In Zeiten hoher Temperaturen und hoher Luftfeuchtigkeit verdunstet Meerwasser in großen Mengen und erzeugt Salznebel, der zu einer hohen Konzentration von Chloridionen in der Luft führt.

Chloridionenhaltiges Wasser wird an der Außenwand des Edelstahlrohrs adsorbiert und bildet ein korrosives Medium, das das Edelstahlrohr kontinuierlich korrodiert.

Austenitischer rostfreier Stahl bildet unter normalen atmosphärischen Bedingungen von Natur aus eine dichte Passivierungsschicht (Oxidschicht) auf seiner Oberfläche.

Dieser Passivierungsfilm isoliert die Atmosphäre vom direkten Kontakt mit der Edelstahloberfläche und sorgt für eine hervorragende Korrosionsbeständigkeit und einen hervorragenden Schutz.

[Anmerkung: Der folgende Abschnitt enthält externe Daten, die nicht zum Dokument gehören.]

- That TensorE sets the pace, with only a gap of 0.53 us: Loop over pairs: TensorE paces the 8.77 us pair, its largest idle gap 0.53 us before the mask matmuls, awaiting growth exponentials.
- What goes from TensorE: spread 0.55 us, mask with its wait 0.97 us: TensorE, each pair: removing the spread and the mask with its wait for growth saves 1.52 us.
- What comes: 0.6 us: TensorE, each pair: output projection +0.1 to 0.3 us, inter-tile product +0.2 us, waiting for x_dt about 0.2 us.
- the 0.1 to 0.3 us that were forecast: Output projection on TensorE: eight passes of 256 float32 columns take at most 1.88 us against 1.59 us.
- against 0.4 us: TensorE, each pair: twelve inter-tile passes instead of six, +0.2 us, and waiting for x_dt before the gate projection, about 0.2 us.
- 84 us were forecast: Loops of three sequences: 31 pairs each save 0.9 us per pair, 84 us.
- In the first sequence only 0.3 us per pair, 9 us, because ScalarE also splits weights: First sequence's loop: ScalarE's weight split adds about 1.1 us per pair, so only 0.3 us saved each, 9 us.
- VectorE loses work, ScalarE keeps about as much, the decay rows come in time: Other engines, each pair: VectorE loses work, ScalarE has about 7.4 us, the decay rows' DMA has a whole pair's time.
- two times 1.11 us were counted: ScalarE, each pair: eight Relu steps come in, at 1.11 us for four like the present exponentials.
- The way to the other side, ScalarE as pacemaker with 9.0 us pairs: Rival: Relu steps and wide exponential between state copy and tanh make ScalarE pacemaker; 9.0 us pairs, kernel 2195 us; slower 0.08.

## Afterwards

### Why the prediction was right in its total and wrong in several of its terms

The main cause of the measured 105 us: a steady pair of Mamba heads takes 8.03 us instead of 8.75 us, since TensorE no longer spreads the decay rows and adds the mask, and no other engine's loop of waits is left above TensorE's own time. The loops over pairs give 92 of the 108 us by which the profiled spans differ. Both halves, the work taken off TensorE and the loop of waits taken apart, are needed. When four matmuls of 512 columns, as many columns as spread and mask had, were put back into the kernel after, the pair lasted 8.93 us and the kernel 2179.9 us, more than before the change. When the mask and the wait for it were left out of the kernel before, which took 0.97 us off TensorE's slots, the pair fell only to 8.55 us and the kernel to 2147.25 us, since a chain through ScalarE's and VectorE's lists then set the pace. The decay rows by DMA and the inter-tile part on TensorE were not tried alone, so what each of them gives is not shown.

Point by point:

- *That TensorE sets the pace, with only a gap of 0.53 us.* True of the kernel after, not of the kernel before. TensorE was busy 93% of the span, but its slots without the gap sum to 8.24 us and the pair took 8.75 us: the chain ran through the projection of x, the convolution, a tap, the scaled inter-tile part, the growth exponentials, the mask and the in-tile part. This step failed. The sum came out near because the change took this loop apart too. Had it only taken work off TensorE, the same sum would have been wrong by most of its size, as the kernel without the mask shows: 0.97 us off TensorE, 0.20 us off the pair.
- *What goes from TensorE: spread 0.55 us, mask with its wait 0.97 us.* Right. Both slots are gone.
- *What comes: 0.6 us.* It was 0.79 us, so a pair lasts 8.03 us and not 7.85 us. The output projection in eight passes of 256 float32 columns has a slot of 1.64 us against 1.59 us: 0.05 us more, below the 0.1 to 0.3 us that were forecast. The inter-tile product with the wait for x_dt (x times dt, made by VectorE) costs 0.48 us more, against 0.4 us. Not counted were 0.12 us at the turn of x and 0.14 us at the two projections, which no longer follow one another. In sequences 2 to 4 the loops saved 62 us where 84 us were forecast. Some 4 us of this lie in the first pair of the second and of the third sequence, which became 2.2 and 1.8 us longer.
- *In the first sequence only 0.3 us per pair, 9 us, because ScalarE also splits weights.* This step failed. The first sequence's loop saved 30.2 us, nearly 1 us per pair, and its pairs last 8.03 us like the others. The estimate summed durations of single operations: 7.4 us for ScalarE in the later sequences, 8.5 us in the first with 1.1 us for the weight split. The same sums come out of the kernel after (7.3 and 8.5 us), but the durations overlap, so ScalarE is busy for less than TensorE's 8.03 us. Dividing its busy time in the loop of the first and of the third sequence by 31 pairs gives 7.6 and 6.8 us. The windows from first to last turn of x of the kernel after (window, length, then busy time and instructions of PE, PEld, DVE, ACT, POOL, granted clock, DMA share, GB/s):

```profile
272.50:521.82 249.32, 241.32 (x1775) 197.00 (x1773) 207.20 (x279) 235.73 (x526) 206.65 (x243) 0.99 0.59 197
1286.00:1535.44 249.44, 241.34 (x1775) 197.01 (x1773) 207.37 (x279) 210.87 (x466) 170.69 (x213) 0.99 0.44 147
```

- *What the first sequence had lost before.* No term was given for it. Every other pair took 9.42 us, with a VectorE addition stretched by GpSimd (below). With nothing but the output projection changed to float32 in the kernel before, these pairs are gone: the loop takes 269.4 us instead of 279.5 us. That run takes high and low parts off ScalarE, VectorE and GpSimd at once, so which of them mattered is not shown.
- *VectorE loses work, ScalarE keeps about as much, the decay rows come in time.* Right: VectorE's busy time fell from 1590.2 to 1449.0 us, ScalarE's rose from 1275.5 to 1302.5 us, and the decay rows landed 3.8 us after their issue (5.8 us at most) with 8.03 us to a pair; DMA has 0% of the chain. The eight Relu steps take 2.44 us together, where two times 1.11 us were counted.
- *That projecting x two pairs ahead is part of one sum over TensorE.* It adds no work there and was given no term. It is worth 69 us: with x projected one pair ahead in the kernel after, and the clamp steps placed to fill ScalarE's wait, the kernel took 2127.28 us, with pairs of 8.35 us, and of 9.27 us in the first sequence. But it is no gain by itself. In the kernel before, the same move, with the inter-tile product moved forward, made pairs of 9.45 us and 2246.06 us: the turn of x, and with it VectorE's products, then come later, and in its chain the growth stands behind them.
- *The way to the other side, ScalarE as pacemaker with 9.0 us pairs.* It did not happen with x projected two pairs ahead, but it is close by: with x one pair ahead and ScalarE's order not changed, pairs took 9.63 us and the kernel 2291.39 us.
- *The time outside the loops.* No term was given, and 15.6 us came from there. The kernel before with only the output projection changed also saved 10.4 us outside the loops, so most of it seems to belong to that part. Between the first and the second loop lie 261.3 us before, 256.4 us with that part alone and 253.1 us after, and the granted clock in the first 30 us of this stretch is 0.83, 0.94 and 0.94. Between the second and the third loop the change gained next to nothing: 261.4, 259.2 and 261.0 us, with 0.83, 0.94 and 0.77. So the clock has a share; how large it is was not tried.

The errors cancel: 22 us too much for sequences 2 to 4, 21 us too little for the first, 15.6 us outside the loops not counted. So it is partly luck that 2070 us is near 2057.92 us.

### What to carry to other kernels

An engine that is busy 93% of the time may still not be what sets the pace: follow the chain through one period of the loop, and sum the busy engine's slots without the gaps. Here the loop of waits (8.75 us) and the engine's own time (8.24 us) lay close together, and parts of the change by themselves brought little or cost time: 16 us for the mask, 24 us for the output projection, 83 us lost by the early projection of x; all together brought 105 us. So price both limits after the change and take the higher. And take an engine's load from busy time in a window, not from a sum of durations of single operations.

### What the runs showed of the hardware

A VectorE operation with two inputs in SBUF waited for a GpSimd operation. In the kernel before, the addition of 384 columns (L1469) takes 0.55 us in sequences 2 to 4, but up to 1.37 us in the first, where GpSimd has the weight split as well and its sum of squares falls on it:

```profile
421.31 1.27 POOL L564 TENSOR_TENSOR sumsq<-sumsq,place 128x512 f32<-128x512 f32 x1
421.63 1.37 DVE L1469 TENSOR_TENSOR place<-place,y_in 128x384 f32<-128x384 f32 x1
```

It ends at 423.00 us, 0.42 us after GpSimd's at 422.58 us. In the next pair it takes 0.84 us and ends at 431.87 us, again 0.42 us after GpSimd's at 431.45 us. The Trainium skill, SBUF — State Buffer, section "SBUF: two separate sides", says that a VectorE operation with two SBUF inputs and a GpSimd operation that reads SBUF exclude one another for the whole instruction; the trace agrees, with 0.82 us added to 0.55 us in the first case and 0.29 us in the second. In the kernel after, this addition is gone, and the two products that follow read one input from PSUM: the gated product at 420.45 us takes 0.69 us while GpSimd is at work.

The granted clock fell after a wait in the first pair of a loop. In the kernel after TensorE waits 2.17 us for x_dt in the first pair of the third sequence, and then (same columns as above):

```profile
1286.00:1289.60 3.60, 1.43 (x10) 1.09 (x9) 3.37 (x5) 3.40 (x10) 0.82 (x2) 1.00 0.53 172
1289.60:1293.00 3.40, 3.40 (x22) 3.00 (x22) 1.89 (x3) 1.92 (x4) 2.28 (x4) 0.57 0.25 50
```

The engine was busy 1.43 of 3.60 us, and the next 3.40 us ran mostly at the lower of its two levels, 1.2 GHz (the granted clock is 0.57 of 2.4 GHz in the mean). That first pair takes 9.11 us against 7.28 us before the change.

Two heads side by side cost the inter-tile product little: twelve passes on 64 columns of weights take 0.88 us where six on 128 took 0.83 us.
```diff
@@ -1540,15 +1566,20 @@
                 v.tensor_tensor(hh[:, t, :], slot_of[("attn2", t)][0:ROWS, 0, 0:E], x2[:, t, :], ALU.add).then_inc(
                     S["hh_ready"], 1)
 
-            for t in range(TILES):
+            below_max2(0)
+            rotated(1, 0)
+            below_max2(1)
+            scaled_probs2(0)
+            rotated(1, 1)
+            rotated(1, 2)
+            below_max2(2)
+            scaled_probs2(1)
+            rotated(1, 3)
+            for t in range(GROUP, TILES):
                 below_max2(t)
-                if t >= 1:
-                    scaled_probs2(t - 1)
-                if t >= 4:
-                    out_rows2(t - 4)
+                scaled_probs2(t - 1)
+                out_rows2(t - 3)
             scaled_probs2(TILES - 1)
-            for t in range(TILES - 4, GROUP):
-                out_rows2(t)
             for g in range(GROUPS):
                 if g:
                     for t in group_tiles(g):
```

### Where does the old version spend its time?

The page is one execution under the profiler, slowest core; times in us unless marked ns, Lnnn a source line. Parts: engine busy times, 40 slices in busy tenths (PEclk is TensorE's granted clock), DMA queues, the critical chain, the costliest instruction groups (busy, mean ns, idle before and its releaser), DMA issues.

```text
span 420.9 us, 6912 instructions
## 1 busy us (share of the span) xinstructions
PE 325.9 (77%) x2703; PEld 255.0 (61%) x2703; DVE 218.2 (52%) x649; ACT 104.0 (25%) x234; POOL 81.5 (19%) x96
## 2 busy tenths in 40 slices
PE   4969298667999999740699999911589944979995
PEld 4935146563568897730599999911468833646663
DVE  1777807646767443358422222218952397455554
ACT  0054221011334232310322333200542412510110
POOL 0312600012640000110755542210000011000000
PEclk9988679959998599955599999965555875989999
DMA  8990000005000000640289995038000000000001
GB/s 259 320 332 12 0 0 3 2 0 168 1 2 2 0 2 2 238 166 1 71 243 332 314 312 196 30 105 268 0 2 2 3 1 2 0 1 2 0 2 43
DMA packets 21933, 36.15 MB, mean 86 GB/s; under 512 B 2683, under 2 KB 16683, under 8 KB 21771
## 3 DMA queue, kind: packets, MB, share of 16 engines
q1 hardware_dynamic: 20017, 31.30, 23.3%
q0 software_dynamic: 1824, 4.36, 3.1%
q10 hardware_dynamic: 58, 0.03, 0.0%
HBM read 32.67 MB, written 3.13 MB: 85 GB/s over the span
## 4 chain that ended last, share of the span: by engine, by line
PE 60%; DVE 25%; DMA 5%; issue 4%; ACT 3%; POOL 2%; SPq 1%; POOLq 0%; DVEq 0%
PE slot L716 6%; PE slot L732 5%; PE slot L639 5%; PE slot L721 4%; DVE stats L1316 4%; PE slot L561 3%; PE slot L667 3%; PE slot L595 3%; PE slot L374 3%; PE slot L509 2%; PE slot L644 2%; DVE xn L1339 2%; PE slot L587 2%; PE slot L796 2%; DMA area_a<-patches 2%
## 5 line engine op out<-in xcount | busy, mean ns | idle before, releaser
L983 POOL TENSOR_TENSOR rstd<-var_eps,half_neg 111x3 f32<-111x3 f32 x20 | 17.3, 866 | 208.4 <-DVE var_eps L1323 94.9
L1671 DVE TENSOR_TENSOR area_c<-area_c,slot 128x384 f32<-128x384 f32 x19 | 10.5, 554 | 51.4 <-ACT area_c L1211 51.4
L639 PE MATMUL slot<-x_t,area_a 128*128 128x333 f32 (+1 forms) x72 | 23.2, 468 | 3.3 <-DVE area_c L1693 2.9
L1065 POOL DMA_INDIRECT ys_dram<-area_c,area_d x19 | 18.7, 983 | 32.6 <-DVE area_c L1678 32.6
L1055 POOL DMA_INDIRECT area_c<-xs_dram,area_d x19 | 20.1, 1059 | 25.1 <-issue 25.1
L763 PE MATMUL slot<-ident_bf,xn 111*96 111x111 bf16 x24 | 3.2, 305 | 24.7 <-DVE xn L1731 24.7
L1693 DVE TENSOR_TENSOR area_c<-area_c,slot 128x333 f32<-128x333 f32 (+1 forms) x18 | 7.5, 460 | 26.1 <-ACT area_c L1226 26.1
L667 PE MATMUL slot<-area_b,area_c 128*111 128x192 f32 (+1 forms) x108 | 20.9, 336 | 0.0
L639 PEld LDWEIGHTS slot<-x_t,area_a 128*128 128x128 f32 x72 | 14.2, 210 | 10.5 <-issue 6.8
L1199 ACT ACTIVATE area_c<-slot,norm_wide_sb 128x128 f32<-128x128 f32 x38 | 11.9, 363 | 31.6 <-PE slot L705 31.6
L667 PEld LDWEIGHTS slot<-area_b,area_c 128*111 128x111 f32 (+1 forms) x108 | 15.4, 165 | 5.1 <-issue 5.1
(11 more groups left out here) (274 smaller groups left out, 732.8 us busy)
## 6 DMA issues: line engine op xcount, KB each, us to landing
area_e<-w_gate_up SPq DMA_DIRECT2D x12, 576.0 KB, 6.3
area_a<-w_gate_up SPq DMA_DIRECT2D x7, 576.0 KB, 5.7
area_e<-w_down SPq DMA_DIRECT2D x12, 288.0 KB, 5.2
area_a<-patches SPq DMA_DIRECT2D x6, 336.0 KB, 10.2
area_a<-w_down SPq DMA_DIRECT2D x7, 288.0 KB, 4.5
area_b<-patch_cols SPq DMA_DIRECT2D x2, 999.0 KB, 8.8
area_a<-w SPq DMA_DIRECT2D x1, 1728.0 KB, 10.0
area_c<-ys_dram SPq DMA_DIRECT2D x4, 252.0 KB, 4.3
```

Selbst wenn die Passivfolie beschädigt ist, kann sie in kurzer Zeit regeneriert und repariert werden.

Chloridionen zerstören jedoch leicht die Passivierungsschicht von austenitischem rostfreiem Stahl, was zur Bildung von Lochfraß oder Grübchen auf der Oberfläche führt und die Korrosion des rostfreien Stahls beschleunigt.

3. Schlussfolgerung

Die Risskorrosion bei Rohren aus nichtrostendem Stahl lässt sich in diesem Fall nicht auf einen einzigen Faktor zurückführen. Vielmehr wird sie durch das Zusammenwirken mehrerer Faktoren verursacht.

(1) Nichtmetallische Einschlüsse können die Integrität des passiven Films auf dem Metalloberflächeund verringern die Korrosionsbeständigkeit von nichtrostendem Stahl. Daher ist es wichtig, nichtmetallische Einschlüsse unter Stufe 1,5 streng zu kontrollieren.

(2) Der geringe Cr-Gehalt im Grundwerkstoff und im Schweißgut verringert die Kompaktheit der Chrom-Passivschicht auf der Oberfläche des nichtrostenden Stahls. Um die Qualität von Stahlrohren und Schweißmaterialien zu verbessern, sollten die eingehenden Komponenten streng geprüft werden, um sicherzustellen, dass die Schweißnaht Metallzusammensetzung nicht schwächer ist als das unedle Metall.

Während des Schweißvorgangs sollten die Schweißparameter streng kontrolliert werden, und die Wärmezufuhr beim Schweißen sollte so gering wie möglich sein, um eine Sensibilisierung zu verhindern, die dazu führen kann, dass sich Cr entlang der Korngrenze ausscheidet und Cr23C6die zu interkristalliner Korrosion bei nichtrostendem Stahl führen.

(3) Die chemische Düngemittelfabrik befindet sich in einer maritimen Umgebung, in der der hohe Chloridionengehalt in der Luft, die entsprechende Temperatur und die Feuchtigkeit die Korrosion beschleunigen. Dies führt dazu, dass die Oxidschicht auf der Oberfläche des rostfreien Stahls leicht beschädigt wird, was zu elektrochemischer Korrosion führt.

Korrosionsmikrorisse dehnen sich unter der Wirkung von Eigenspannungen schnell aus und führen zu Spannungsrisskorrosion.

Daher ist es notwendig, die Umgebungsluft auf der Baustelle streng zu kontrollieren und die Salznebelumgebung zu isolieren (z. B. durch Anstriche oder das Aufbringen einer Schutzschicht), um Schäden durch Chloridionen zu vermeiden.